There are known knowns. There are things we know that we know. There are known unknowns. That is to say, there are things that we now know we don’t know. But there are also unknown unknowns. There are things we do not know we don’t know.
Donald Rumsfeld, 2/12/2002
A successful investor needs to not only be intelligent and insightful, but also pragmatic. Know what you don't know. But one also needs to allow for events and outcomes that simply can't be anticipated-- the "unknown unknowns."
I thought about this when I read an article in today's Chicago Tribune . It was a "year ahead" piece on the economy and financial markets, with opinions from various experts. Professor Erik Hurst, of the University of Chicago business school, on housing prices:
Housing prices will fall another 15percent to 20 percent in the next couple of years, he predicts. "We've got a long way to go."

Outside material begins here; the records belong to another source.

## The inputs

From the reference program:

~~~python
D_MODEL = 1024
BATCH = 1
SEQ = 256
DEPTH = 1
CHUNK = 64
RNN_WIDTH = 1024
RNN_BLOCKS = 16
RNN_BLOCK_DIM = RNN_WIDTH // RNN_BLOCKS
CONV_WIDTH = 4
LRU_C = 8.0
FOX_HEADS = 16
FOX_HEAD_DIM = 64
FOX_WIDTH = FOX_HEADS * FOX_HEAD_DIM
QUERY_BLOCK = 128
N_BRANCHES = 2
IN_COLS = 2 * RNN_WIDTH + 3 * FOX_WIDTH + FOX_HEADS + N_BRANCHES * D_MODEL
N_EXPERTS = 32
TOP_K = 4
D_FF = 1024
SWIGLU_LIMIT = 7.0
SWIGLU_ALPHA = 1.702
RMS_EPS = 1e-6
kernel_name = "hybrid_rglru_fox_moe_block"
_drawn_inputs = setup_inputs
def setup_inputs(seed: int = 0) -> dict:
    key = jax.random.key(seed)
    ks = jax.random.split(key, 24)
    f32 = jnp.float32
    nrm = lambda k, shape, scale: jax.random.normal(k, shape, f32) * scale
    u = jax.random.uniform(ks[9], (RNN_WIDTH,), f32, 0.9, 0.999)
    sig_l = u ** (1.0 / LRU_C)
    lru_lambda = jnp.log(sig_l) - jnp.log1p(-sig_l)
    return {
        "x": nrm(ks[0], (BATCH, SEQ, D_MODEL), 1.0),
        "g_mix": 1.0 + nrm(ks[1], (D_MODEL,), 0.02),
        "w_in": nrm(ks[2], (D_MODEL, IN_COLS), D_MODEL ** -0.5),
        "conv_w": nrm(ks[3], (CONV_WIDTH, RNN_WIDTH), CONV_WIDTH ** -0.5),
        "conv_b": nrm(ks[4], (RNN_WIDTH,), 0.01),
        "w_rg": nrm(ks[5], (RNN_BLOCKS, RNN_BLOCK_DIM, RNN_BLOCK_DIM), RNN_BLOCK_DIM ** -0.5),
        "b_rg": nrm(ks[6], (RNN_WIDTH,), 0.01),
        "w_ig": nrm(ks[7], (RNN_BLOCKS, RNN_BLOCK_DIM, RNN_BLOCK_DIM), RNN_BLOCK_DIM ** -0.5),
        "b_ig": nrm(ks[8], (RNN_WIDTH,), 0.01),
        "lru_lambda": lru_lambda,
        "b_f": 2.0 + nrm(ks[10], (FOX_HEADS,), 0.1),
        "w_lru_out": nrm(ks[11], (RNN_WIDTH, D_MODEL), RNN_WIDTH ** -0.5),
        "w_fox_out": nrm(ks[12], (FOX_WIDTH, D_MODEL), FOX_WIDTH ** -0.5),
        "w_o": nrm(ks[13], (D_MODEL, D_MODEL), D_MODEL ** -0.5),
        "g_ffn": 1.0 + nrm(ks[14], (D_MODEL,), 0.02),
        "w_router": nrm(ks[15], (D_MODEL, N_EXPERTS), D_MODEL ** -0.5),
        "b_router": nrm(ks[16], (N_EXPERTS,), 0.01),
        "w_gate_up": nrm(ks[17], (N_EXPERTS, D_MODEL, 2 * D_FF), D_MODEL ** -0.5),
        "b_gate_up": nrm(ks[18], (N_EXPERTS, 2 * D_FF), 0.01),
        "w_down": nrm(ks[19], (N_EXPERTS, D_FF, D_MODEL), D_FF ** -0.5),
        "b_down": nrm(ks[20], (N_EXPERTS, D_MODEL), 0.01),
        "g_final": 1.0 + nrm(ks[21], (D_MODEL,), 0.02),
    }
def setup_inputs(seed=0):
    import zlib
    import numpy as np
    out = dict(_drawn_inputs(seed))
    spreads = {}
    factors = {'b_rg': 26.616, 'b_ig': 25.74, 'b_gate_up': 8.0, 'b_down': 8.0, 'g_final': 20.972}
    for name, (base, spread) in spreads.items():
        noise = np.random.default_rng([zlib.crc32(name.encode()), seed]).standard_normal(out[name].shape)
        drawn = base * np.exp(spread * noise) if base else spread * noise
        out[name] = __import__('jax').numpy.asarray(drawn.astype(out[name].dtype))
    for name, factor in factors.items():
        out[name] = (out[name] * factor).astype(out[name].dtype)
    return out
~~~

His study of market data stretching back decades gives him 100 percent confidence in his prediction, he said. "A big increase in price movements is followed by big declines. Take it to the bank."
Hmmmm.... "100% confidence"? based on his study "stretching back decades"?
I can only hope that he was severely misquoted. If not, I think he's an idiot. Let's think about this. First, what's his data set? "Stretching back decades" could mean as little as 20 or 30 years. But let's assume that he has gone back 190 years (otherwise he would have said centuries, no?). I know that Schiller and others have looked at housing prices back to the 1800s, but how good is that data? Do you really think that they have good records for a broad range of housing transactions dating back that far? Sure, there may be history for some houses on Beacon Hill dating back to the 1600s. But what about the sod huts in Nebraska in the 1870s?
I'd be willing to bet that many home sales went unrecorded or otherwise lack good records at least as recently as the 1930s. And many of the meticulous details that we have today, dutifully reported on CNBC like sports scores, date back to the 1970s or '80s.
But even if we have good data back to the early 1800s, Prof. Hearst is telling us about a study of cycles: a big increase is followed by big declines. How many times has that happened? I can assure you that one of the most basic assumptions about home prices prior to 2007 was that they never go down. This is what got us into the present mess. On a national basis they had virtually never declined. So how many cycles could have been captured in his research? I'll assume that he has looked at regional cycles and other data. Maybe he has captured 20 such events? I'd think that's a generous assumption.
One of the my earliest and best lessons in investing involved my only commodity trade. We were just out of college, and a good friend had taken a job as a commodities broker. He found an investment opportunity in lumber futures: it seemed that there was a seasonal pattern that had worked in 16 of the past 17 years. He put together a group of our friends to open an account and take advantage of this pattern. I think that I invested $2000.
Guess what? By the time that our contract had expired, that lumber trade's record was 16 out of 18. I lost it all. But for $2000, I learned a very valuable lesson about correlation.
One of my favorite quotes from Fooled By Randomness author Nassim Taleb:
My classical metaphor: A Turkey is fed for a 1000 days—every days confirms to its statistical department that the human race cares about its welfare "with increased statistical significance". On the 1001st day, the turkey has a surprise.
Perhaps housing prices will fall 15 to 20 percent in the next couple of years. Or maybe they'll fall 50 percent, or maybe they'll go up. Far too many unknown unknowns here. Wanna bet that if we were to interview the Professor in a few years, and it turns out that his 100% confidence prediction was wrong, he'd cite some unforseen events to explain his error? Unprecedented government intervention, currency crisis, runaway inflation, change in tax laws, etc. etc. The point is that we can rarely if ever be certain about anything. The successful investor attempts to know what he doesn't know, and makes allowances for the unknown unknowns.